Fortinet Inc. shares rallied 16% in premarket trading on Thursday following a first-quarter report that outpaced analyst expectations across multiple metrics.
The company posted Q1 billings of $2.09 billion, a 30.6% increase from the year-ago quarter, ahead of the roughly $1.82 billion analysts had forecast. Revenue rose 20.1% to $1.85 billion, and non-GAAP earnings per share came in at $0.82, more than 30% above Wall Street estimates.
In reaction to the results, investment bank BTIG upgraded Fortinet's stock rating to Buy and set a new price target of $125. BTIG described the quarter as a "blow out" and said demand was accelerating across several of Fortinet's strategic growth areas. The firm also raised its fiscal 2026 revenue and earnings forecasts following the release of the results.
Management and analysts highlighted three areas of notable strength in the quarter:
- Unified SASE: Billings in Fortinet's Unified SASE business grew 31% year-over-year. Company executives said adoption among large enterprise customers continued to rise, supported by the firm's Sovereign SASE offering, which enables private and on-premise deployments and is viewed by analysts as a differentiator versus peers.
- Operational Technology (OT) security: The OT security segment posted billings growth of more than 70% in the quarter. Executives linked the strength to rising ransomware and nation-state cyber threats, along with increasing investment in AI-related infrastructure across industries such as energy and industrial systems.
- AI data center security: Fortinet reported early momentum in this area, announcing several seven-figure contract wins connected to GPU cloud providers and generative AI projects. Management characterized the market as still in its early stages, but noted it could become a significant long-term growth opportunity.

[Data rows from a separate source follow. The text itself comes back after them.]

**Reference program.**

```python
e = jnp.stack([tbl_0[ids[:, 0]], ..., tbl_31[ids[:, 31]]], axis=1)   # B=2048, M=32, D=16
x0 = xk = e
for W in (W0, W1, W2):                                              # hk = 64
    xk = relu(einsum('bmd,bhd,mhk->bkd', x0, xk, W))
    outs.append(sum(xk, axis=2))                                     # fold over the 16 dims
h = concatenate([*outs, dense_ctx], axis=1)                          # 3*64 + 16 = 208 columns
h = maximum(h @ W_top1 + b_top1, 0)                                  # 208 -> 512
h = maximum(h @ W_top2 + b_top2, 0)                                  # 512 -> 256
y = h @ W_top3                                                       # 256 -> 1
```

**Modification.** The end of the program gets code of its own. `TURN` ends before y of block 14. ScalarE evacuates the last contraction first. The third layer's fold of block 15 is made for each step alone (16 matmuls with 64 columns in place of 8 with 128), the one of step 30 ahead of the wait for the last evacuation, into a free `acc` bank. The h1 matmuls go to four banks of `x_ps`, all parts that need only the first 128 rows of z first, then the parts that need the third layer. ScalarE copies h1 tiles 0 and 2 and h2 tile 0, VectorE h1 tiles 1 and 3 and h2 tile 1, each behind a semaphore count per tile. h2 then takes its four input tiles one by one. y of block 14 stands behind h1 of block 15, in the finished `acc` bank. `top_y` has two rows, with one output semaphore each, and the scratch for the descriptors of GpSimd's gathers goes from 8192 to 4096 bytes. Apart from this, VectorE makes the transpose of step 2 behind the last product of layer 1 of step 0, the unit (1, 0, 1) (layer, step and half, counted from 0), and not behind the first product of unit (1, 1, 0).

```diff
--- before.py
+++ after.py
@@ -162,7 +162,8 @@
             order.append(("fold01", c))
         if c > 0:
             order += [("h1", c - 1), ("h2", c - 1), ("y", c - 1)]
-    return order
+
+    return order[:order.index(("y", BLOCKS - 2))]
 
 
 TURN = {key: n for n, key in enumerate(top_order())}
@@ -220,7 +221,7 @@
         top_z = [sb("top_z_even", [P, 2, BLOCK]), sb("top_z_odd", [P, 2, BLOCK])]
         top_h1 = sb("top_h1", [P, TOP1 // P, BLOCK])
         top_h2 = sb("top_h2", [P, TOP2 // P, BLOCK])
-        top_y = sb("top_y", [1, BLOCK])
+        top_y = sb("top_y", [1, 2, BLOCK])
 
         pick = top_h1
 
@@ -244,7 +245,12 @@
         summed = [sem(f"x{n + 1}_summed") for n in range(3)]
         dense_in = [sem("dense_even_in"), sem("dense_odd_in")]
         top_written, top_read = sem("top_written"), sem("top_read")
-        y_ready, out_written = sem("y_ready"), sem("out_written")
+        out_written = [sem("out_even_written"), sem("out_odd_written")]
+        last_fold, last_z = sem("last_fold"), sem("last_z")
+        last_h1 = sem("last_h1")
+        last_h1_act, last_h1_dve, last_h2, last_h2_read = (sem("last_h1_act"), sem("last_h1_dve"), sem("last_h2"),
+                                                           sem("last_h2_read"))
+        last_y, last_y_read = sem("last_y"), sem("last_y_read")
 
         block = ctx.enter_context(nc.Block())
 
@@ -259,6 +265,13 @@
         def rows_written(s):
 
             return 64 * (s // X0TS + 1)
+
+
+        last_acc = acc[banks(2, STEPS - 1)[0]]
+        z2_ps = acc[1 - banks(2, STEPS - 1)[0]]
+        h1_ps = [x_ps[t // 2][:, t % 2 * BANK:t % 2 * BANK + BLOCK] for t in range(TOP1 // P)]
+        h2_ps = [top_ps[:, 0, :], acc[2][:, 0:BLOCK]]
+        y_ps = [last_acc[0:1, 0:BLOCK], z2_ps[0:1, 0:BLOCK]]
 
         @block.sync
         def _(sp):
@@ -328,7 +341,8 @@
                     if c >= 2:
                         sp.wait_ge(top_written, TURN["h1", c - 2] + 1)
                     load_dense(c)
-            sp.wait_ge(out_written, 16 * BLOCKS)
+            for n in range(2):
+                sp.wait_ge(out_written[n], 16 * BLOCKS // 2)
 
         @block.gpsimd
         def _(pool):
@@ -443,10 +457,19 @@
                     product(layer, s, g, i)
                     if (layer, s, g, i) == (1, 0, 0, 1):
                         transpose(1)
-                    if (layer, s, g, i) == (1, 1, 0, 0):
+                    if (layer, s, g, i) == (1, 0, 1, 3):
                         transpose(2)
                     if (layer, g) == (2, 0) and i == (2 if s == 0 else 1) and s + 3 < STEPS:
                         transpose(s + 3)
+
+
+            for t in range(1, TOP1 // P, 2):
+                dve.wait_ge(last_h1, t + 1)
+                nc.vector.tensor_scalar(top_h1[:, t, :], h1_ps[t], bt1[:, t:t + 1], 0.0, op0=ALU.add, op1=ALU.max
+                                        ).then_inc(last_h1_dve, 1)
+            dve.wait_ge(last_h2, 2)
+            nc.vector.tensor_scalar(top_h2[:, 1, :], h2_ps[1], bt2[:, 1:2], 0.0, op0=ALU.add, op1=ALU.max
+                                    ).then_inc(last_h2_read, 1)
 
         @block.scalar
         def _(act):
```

Not all market participants were uniformly optimistic. Some analysts raised the possibility that customers pulled forward purchases to avoid expected appliance price increases, which could inflate near-term results. Fortinet pushed back on that interpretation, saying the company sees structural demand driven by AI infrastructure expansion and increasing cybersecurity needs rather than a temporary purchasing spike.
The quarter and ensuing analyst upgrade underscore investor interest in cybersecurity firms exposed to AI infrastructure and enterprise networking demand. BTIG's move to Buy and the new $125 target reflect the bank's view that Fortinet's growth trajectory and product positioning justify a more constructive stance following the reported results.
Bottom line: Fortinet delivered a stronger-than-expected Q1 across billings, revenue and earnings, prompting a BTIG upgrade and a notable premarket share rally, while the company signaled potential long-term upside from AI data center security even as questions remain about possible purchase timing effects.